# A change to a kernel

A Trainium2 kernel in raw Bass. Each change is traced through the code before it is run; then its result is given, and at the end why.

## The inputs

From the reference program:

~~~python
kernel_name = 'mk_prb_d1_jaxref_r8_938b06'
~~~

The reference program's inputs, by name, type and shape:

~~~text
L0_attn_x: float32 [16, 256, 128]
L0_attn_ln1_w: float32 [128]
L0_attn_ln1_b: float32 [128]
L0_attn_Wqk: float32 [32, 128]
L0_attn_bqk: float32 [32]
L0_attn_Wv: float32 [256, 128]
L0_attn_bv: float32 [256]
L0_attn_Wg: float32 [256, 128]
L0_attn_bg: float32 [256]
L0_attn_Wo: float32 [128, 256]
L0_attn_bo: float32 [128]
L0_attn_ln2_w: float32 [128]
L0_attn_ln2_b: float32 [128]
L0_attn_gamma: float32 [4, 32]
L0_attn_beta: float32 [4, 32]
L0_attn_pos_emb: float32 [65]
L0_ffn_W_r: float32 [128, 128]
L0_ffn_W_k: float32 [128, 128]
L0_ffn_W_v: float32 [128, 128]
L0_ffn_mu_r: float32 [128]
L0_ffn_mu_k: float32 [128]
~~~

════════════════════

The lines above need to be restated word for word, all of them.

Response to the exercise:
# A change to a kernel

A Trainium2 kernel in raw Bass. Each change is traced through the code before it is run; then its result is given, and at the end why.

## The inputs

From the reference program:

~~~python
kernel_name = 'mk_prb_d1_jaxref_r8_938b06'
~~~

The reference program's inputs, by name, type and shape:

~~~text
L0_attn_x: float32 [16, 256, 128]
L0_attn_ln1_w: float32 [128]
L0_attn_ln1_b: float32 [128]
L0_attn_Wqk: float32 [32, 128]
L0_attn_bqk: float32 [32]
L0_attn_Wv: float32 [256, 128]
L0_attn_bv: float32 [256]
L0_attn_Wg: float32 [256, 128]
L0_attn_bg: float32 [256]
L0_attn_Wo: float32 [128, 256]
L0_attn_bo: float32 [128]
L0_attn_ln2_w: float32 [128]
L0_attn_ln2_b: float32 [128]
L0_attn_gamma: float32 [4, 32]
L0_attn_beta: float32 [4, 32]
L0_attn_pos_emb: float32 [65]
L0_ffn_W_r: float32 [128, 128]
L0_ffn_W_k: float32 [128, 128]
L0_ffn_W_v: float32 [128, 128]
L0_ffn_mu_r: float32 [128]
L0_ffn_mu_k: float32 [128]
~~~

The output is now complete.